Talking Fresh Produce with Mike Geller of Mike’s Organic

As we've all been doing a lot more cooking these days, it makes sense we're also going to start thinking more about the food we put in our mouths. After all, if we're going to spend hours whipping up BBQ recipes without a grill or even our own at-home pizza, it makes sense that we're going to want the ingredients in those dishes to be as fresh and as high quality as possible.

No one knows that better than Mike Gellar, founder of Mike's Organic Delivery, which sources fresh produce, pastured meats and eggs, grass-fed dairy, wild fish, and organic pantry selections from hundreds of  local farms in the tri-state area. Not only does Mike's Organic deliver these groceries to his lucky customers (including none other than Martha Stewart), he also offers a marketplace and hub for food education in Stamford, Connecticut. Mike is delivering exclusively to Related residents in New York City; check the Related Connect App to find out if the delivery service is available in your building.

We sat down with Mike to talk about why he started his marketplace, how he convinced farmers to get on board with him, and why maybe you don't need to obsess quite so much about eating seasonal fruit as you think you do.

mike geller

Mike Geller

Can you talk about your background and how you became interested in farming? 

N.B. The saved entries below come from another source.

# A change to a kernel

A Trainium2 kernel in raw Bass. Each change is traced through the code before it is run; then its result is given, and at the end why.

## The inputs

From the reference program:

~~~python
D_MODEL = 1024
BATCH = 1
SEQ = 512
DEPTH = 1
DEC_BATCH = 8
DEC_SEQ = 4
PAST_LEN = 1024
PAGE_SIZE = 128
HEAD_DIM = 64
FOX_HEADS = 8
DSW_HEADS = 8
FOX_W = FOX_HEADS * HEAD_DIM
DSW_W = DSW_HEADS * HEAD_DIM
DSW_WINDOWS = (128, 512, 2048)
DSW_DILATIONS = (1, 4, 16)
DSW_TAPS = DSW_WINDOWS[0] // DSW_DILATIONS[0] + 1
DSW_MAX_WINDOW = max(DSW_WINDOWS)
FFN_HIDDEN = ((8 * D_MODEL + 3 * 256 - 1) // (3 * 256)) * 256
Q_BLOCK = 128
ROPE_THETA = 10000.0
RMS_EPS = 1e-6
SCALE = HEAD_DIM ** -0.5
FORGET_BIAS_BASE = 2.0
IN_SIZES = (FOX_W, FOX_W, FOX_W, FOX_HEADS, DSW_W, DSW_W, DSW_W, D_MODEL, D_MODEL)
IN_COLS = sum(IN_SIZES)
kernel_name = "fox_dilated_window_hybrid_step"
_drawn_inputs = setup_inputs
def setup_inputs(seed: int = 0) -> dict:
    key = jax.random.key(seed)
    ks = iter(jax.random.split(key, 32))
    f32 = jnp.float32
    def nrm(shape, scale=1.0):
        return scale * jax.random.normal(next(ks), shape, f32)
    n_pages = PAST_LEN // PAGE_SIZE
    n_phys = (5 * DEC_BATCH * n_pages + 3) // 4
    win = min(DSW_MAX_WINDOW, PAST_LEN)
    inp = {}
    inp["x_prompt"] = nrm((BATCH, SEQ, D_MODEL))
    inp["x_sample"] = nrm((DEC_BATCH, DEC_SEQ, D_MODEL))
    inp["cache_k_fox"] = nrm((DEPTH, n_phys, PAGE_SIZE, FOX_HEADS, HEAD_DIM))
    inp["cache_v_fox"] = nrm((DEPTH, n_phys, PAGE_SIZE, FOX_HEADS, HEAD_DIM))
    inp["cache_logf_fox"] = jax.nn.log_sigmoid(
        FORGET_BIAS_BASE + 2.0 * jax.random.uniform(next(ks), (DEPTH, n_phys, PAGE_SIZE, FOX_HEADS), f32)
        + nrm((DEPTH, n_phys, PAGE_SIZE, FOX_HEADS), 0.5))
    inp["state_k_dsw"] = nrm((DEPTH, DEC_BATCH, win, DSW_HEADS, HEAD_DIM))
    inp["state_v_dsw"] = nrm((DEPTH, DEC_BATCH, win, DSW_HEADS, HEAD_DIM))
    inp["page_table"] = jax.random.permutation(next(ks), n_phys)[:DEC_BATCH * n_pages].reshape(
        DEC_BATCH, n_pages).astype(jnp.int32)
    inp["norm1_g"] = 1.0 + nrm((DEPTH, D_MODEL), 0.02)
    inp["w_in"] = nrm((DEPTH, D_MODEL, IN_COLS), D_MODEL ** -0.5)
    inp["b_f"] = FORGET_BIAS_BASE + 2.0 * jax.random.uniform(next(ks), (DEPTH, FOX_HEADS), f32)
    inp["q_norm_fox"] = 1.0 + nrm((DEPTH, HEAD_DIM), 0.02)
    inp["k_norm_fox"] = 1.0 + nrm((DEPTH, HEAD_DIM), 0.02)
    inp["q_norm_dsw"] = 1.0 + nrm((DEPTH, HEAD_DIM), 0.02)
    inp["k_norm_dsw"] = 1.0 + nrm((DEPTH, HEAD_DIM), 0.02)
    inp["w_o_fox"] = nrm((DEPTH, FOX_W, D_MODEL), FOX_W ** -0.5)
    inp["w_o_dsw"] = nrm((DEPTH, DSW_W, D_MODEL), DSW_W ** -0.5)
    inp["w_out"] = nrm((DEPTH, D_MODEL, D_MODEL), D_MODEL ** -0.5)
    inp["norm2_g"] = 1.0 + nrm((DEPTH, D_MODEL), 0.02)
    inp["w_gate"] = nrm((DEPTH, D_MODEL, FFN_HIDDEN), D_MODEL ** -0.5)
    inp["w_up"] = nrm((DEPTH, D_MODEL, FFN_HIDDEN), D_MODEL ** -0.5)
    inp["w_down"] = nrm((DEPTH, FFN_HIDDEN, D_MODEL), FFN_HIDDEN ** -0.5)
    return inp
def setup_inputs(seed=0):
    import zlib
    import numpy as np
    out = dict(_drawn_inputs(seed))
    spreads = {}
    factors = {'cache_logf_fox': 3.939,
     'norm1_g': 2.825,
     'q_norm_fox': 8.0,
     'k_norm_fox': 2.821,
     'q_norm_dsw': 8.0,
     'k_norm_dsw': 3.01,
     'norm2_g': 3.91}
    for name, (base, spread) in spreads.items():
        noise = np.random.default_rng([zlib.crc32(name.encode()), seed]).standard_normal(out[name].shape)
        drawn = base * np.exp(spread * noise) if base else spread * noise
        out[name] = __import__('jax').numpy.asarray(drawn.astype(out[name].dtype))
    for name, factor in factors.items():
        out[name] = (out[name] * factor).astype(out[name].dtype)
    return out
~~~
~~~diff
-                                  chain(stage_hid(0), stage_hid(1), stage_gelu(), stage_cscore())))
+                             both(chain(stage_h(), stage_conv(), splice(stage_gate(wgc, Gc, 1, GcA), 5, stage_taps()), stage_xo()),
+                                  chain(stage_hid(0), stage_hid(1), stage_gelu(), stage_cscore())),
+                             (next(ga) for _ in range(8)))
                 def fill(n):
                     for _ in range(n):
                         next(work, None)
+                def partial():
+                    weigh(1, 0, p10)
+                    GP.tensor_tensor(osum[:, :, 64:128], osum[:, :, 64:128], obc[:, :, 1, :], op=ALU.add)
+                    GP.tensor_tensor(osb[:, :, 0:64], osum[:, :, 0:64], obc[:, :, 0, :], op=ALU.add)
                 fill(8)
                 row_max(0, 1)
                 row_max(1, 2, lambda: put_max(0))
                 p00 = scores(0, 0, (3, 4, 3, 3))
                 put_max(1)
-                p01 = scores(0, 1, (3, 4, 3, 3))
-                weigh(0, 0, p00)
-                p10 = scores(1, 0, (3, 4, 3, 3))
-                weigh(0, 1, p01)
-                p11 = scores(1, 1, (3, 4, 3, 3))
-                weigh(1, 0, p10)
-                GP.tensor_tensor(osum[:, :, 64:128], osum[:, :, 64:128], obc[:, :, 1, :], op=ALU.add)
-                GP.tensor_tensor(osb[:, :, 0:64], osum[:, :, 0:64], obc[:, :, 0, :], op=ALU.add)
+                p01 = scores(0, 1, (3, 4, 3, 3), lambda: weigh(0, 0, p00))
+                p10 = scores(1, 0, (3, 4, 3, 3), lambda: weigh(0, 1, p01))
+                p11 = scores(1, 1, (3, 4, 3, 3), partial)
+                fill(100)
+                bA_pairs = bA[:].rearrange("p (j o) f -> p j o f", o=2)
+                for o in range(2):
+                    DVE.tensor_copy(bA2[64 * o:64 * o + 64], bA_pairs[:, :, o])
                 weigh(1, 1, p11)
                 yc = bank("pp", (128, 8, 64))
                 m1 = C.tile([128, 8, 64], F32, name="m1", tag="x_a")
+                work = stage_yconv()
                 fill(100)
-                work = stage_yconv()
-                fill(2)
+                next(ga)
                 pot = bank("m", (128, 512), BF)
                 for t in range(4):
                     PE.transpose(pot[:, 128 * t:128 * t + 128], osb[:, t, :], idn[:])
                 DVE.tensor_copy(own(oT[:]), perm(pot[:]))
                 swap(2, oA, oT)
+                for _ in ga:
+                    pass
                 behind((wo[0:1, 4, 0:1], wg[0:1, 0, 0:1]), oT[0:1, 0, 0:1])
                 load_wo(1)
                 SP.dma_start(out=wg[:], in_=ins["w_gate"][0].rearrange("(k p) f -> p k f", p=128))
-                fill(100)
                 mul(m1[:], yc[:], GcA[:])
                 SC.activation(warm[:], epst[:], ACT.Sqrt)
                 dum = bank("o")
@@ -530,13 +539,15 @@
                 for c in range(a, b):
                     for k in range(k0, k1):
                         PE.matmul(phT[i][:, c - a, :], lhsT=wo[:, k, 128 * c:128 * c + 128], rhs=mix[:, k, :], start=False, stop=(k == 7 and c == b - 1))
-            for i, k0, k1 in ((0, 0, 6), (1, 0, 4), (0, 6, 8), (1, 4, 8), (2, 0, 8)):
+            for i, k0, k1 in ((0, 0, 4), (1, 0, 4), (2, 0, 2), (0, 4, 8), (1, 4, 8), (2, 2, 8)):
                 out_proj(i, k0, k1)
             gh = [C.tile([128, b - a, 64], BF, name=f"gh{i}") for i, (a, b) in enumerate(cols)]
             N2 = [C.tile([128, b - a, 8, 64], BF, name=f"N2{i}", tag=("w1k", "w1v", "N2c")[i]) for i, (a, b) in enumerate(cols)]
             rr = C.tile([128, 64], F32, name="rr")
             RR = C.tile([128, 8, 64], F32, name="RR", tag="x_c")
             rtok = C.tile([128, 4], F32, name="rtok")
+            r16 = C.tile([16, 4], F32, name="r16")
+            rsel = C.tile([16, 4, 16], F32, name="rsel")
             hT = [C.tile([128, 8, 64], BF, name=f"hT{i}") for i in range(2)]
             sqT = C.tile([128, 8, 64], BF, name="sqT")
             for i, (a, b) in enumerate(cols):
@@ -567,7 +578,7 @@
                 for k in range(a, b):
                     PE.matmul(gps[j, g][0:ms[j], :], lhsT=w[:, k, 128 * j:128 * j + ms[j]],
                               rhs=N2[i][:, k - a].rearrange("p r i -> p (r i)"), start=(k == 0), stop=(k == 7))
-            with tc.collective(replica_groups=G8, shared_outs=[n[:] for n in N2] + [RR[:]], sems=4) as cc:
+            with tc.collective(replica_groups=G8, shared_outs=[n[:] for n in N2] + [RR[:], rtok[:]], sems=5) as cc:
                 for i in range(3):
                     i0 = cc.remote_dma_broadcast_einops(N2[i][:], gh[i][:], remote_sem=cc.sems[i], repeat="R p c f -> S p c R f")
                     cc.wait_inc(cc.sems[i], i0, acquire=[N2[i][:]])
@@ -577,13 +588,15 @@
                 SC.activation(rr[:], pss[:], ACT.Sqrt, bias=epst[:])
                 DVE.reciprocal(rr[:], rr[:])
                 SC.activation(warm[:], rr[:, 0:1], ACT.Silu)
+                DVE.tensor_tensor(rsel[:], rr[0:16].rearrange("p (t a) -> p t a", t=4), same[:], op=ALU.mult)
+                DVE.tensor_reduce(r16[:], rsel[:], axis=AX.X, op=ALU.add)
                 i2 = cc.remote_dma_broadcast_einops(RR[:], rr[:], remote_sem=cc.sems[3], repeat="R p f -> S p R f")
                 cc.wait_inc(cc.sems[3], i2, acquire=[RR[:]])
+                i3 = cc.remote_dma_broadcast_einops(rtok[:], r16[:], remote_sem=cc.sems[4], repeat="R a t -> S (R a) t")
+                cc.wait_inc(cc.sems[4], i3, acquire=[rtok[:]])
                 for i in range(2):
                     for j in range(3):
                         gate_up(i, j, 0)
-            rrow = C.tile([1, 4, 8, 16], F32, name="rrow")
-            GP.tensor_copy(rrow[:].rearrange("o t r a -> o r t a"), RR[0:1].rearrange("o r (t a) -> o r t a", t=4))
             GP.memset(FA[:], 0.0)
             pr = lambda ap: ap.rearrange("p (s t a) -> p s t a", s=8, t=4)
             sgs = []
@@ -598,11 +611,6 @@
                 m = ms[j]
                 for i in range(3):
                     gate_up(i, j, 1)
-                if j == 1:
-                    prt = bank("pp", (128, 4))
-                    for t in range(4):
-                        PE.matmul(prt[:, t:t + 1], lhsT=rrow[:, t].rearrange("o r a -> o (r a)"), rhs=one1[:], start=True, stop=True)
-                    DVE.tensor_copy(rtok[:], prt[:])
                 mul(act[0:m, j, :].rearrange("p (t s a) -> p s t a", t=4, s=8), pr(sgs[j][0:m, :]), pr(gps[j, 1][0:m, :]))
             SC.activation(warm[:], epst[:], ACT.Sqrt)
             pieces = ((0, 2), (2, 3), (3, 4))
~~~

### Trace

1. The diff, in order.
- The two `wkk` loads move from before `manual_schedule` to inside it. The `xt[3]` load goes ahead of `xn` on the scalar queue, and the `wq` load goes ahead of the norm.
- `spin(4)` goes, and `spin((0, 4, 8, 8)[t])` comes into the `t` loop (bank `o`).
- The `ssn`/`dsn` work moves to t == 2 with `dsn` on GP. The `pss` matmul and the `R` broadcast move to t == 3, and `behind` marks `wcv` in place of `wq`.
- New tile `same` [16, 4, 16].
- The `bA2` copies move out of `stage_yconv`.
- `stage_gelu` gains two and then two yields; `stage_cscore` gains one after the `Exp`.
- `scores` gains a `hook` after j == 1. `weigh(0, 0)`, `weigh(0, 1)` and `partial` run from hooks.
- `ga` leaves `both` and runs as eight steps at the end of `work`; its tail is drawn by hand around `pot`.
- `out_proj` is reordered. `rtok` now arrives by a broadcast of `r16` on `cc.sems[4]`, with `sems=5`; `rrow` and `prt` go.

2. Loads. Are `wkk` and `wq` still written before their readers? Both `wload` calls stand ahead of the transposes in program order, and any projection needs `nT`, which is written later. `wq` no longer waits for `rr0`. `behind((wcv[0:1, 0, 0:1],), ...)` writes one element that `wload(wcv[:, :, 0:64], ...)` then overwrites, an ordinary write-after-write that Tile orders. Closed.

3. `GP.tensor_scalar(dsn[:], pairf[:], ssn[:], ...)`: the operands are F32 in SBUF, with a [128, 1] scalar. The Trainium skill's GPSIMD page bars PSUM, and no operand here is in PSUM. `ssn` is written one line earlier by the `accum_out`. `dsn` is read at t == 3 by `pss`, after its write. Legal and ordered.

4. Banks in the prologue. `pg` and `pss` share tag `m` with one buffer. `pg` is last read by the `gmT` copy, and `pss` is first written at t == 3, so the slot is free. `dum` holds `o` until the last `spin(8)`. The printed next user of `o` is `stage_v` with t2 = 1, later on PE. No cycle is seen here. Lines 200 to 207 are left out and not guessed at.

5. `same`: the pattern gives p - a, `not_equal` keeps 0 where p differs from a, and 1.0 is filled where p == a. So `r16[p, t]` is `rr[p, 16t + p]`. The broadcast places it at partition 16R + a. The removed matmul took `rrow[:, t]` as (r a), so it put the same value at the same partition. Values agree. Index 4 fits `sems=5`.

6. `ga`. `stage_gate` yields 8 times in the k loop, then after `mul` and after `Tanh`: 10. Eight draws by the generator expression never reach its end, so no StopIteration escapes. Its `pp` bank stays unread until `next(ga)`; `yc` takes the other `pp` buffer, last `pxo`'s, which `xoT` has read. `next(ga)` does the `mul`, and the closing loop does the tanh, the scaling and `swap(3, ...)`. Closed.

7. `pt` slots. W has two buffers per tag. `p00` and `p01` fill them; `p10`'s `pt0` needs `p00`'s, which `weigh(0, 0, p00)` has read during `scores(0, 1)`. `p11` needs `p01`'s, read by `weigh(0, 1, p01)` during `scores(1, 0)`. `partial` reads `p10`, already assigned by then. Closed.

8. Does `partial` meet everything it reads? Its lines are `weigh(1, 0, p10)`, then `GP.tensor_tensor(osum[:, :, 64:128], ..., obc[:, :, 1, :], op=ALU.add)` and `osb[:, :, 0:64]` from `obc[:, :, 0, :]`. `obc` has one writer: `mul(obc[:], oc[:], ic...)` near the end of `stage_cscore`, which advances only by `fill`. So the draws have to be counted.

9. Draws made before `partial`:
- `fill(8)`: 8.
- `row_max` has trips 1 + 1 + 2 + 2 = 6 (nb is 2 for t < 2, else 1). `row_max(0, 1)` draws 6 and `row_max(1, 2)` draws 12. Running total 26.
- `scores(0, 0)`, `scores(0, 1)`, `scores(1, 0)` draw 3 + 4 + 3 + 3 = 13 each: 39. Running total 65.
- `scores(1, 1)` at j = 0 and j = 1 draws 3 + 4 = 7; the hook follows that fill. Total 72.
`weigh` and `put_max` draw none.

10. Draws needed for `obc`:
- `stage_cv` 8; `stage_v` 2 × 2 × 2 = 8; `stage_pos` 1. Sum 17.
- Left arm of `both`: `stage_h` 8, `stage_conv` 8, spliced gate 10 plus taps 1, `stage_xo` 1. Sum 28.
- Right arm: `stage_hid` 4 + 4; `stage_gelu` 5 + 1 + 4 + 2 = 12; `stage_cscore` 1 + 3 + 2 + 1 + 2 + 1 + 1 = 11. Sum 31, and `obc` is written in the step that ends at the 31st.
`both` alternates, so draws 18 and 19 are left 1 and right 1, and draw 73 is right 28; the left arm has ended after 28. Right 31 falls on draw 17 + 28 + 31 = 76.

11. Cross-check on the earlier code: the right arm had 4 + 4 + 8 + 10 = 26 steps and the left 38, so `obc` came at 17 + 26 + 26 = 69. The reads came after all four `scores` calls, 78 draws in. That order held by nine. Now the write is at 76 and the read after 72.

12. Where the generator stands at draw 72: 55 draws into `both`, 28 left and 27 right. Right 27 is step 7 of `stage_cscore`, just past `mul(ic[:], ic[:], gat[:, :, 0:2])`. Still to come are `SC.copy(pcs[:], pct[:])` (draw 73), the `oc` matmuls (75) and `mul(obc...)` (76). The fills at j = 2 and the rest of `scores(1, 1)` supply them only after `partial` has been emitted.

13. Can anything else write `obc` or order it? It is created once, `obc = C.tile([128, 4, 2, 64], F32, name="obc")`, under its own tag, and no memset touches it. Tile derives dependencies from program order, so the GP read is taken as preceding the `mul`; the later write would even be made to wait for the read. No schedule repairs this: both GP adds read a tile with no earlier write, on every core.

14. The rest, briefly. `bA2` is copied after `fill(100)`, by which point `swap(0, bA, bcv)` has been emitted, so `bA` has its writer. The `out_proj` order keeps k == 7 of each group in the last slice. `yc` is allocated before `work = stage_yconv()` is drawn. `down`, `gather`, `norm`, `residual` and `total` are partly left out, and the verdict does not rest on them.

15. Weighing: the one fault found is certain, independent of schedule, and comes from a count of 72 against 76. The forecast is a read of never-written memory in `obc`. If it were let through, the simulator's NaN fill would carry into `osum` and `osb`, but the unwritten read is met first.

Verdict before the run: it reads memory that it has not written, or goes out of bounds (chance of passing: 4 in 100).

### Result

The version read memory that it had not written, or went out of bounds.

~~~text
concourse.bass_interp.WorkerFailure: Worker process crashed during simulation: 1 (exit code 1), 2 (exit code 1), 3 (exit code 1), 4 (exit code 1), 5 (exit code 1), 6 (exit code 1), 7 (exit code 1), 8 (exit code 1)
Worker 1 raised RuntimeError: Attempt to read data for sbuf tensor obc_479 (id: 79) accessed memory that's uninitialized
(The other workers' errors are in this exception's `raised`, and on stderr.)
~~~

In 2009, frustrated working in advertising in NYC, I quit my job and went off to live and work in the Kalahari Desert. It was there in Botswana that I discovered something incredible: all the food at the supermarket looked and tasted better than almost anything you could buy at a grocery store in the U.S. It took time away from “civilization” to start questioning not only what I was eating, but how it was grown and where it was coming from. During my trip I was charged by a leopard, almost bitten by a cobra and was in a plane that lost an engine. In every sense of the expression, it was a life-altering experience. When I returned home I was 20 pounds lighter, in the best shape of my life, and committed to sharing what I had learned. I became a student of how food was grown, where the seeds come from, how they were cared for, raised, packaged, shipped, and displayed, and fully immersed myself in local sustainable farming and agriculture culture. I consumed books, attended lectures, and volunteered at Stone Barns Center for Food and Agriculture. These learning experiences and a lifetime of cooking, gardening, fine dining, hunting and fishing were the foundation for Mike’s Organic. Fast forward to today and we are a cornerstone in the community, providing the finest, farm fresh food and helping people live and eat well.

How long did it take you to build your network of organic farms? What was that process like? What are your criteria for the farmers you work with?  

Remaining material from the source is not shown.